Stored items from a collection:

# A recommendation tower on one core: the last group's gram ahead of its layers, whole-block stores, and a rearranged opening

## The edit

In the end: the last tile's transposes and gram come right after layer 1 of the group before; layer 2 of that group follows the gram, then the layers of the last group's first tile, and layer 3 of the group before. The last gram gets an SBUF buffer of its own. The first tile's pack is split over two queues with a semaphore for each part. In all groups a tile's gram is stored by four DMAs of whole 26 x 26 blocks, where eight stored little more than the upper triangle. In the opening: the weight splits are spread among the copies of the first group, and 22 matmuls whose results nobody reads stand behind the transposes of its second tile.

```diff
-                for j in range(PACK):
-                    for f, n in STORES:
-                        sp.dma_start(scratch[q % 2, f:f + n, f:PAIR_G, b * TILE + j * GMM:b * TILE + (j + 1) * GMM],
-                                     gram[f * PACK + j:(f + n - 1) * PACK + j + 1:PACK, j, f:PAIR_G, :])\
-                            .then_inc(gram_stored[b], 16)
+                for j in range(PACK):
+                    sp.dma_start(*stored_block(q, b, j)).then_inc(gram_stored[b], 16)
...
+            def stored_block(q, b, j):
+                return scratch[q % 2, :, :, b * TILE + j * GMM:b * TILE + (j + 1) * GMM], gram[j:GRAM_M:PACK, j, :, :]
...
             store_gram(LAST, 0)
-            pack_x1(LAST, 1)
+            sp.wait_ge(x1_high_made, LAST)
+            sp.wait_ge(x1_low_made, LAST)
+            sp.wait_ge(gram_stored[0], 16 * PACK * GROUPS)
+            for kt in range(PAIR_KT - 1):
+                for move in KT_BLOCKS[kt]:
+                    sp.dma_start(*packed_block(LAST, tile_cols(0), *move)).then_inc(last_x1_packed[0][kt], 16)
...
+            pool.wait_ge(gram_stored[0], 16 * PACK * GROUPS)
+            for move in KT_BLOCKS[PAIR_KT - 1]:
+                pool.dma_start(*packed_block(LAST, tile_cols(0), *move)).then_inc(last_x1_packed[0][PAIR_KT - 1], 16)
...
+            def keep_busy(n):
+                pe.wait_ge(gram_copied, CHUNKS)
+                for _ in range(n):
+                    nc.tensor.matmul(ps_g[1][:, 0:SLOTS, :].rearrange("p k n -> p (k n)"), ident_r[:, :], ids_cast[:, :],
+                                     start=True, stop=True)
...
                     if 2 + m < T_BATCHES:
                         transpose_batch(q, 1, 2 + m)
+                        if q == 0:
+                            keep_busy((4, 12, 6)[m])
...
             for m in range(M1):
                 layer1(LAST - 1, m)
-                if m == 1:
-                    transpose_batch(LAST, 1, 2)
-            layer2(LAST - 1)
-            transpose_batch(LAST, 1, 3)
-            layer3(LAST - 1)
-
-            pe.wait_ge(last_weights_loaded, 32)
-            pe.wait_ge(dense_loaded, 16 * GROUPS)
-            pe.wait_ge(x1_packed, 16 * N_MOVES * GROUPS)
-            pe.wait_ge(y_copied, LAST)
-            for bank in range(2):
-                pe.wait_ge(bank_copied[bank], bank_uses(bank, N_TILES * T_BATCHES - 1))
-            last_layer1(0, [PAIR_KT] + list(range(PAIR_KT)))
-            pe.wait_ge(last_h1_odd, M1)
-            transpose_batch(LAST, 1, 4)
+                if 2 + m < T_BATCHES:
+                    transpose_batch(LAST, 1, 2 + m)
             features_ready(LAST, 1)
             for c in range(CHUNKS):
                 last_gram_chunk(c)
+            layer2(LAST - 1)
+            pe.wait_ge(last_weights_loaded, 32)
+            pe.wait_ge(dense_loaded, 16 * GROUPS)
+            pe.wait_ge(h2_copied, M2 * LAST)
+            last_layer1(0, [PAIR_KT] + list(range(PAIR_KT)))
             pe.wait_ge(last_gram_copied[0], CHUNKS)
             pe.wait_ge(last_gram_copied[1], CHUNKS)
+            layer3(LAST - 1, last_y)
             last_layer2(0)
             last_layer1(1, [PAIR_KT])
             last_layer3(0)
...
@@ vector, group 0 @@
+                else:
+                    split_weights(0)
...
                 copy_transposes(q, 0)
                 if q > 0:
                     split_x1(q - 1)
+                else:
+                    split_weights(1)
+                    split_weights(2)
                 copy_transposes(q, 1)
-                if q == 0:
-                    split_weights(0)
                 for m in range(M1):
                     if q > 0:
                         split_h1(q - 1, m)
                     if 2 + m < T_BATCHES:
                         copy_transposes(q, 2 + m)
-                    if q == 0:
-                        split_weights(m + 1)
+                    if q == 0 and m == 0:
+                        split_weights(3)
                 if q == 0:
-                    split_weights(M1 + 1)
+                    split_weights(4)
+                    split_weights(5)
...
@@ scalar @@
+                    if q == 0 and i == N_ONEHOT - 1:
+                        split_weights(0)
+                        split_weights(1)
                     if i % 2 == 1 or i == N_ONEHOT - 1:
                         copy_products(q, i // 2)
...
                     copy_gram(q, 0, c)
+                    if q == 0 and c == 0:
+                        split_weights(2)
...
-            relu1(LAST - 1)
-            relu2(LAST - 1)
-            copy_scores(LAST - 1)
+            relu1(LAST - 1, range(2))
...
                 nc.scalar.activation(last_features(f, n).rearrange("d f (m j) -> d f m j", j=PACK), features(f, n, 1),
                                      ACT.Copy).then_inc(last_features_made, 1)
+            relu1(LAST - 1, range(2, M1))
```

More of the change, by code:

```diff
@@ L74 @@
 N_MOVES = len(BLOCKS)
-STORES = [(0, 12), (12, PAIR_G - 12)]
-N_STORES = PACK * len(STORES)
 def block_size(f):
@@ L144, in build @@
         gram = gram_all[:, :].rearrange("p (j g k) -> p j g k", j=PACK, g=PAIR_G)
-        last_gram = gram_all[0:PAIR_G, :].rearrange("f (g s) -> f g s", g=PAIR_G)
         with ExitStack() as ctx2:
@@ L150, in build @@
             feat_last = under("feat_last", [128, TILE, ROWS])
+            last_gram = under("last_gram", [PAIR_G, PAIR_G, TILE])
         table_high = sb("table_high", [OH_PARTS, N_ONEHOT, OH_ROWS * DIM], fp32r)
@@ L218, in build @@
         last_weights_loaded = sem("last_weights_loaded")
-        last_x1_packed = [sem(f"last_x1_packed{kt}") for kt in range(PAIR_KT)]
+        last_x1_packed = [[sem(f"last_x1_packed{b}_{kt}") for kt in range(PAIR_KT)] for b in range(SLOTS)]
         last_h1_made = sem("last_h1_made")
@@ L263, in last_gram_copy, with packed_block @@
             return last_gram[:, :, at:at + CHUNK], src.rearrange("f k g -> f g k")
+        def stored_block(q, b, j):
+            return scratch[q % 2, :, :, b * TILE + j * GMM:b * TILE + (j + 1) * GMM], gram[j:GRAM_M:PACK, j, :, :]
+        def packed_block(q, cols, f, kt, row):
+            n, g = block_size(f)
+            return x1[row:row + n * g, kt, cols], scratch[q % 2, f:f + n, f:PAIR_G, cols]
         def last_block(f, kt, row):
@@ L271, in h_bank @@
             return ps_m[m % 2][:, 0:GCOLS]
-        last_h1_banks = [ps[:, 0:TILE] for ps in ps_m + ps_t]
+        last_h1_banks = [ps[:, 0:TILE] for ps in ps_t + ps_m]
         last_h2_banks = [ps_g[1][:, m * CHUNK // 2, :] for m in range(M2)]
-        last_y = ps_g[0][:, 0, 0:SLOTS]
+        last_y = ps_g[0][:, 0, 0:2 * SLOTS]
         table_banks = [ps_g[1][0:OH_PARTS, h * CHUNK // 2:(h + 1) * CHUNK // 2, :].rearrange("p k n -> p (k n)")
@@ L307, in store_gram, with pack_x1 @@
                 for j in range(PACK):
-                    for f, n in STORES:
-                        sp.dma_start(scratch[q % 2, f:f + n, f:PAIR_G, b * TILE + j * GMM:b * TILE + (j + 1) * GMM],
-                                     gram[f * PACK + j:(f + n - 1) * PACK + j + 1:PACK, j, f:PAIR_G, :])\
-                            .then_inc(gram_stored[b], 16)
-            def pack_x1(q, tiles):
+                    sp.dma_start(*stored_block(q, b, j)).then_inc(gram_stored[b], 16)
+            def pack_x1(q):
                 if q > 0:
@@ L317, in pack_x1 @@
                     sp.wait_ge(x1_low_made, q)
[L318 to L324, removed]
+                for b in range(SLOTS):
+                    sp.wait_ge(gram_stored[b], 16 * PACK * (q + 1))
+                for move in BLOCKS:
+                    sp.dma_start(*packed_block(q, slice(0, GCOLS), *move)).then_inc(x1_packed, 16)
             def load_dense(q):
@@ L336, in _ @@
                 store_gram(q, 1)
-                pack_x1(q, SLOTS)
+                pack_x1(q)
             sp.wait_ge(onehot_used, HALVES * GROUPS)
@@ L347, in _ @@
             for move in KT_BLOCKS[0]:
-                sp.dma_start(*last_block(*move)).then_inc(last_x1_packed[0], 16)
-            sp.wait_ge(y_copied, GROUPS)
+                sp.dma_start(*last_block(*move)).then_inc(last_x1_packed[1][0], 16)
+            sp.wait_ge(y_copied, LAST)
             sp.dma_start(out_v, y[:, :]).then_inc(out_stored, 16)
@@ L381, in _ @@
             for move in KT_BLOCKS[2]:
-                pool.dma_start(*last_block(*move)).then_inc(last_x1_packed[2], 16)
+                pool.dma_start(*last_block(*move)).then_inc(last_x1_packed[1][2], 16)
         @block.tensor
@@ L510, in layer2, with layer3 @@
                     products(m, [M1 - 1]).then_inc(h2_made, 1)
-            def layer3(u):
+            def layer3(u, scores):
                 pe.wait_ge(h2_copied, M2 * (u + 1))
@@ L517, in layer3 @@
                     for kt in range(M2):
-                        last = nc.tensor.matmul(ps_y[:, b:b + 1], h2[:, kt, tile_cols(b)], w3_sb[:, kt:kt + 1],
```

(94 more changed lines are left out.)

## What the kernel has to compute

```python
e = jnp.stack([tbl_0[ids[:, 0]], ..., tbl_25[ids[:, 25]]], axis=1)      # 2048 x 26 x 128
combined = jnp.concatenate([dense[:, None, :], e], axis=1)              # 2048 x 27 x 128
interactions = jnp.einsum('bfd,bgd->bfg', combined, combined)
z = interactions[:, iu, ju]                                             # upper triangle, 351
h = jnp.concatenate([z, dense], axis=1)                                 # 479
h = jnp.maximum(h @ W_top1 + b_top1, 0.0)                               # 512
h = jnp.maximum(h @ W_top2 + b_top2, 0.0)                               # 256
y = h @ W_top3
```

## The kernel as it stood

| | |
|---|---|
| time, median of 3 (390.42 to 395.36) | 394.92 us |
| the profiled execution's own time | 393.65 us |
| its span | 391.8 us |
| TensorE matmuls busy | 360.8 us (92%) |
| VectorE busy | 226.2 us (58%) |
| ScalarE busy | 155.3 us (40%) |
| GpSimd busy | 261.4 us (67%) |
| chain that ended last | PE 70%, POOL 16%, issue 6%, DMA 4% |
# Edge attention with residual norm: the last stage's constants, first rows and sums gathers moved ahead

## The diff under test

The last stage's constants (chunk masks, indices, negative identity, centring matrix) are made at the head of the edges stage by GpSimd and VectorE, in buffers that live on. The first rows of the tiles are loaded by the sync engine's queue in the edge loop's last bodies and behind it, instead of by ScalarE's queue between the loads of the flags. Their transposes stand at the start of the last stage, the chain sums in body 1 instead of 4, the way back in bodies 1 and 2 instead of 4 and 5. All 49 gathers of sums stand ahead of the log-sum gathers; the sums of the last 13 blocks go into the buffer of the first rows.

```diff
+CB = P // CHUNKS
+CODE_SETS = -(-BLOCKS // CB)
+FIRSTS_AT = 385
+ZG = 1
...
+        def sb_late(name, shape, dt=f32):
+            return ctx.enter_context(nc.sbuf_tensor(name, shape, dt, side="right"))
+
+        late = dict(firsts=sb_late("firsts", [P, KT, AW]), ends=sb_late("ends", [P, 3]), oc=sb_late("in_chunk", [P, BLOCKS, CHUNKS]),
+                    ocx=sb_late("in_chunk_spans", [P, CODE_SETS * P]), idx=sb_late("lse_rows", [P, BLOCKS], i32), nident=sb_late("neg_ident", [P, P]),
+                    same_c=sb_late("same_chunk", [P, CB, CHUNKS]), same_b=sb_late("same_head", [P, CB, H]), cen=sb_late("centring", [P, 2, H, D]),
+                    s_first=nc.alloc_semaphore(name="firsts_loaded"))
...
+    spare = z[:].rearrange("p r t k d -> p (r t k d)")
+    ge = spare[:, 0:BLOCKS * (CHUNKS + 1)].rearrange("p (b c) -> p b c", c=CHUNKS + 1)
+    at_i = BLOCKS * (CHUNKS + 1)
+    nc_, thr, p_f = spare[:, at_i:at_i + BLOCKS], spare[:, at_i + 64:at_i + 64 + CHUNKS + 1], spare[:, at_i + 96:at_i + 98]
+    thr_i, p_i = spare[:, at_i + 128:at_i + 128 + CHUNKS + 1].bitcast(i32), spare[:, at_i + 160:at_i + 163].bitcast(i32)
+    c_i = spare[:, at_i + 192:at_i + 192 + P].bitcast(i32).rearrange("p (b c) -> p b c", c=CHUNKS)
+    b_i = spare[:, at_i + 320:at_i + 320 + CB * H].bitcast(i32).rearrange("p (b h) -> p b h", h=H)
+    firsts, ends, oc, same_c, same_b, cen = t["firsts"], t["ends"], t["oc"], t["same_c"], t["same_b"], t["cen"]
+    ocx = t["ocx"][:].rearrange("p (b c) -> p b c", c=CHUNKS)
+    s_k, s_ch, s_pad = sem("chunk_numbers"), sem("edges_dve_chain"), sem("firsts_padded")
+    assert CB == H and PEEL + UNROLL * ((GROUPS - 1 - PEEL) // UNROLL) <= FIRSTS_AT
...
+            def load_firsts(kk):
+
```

__Exercise goal__
Track down every line in the entries that includes the string "name", and copy it.

__Solution for this task__
+        def sb_late(name, shape, dt=f32):
+            return ctx.enter_context(nc.sbuf_tensor(name, shape, dt, side="right"))
+                    s_first=nc.alloc_semaphore(name="firsts_loaded"))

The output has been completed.